Wireless esophageal pH monitoring is associated with fewer adverse symptoms and less interference with normal daily activities and is preferred by patients, although there are limitations associated with the wireless technique. The wireless pH capsule is associated with thoracic discomfort in 10% to 65% of the patients. The severity of chest symptoms ranges from a mild foreign body sensation to severe chest pain, although the latter is uncommon. In rare cases the pain is so severe that endoscopic removal of the capsule is necessary.

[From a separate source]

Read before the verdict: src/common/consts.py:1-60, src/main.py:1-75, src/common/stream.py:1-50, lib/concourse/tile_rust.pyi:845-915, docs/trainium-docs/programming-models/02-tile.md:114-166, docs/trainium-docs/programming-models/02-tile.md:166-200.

Limitations of the capsule-based pH system also include technical problems, such as premature detachment of the capsule or interruption of the radiotelemetry signal. Detachment of the pH capsule is suggested by an abrupt pH drop as the sensor dislocates into the stomach with an increasing pH reaching greater than 7 as gastric motility propels the pH capsule into the duodenum. Interruption of the pH signal can potentially be attributable to interference with other wireless systems using the same 433-MHz band or, more commonly, by the receiver being beyond the range of the signal emanating from the radio-transmitting capsule. The interruption of the recording of pH data normally constitutes only a small fraction of the total monitored time. In general, the technical limitations of early capsule detachment and interruption of the radiotelemetry signal do not significantly affect the interpretation of the recorded pH data. However, in a small proportion of patients with unsuccessful recordings, pH monitoring has to be repeated as a consequence of these technical problems.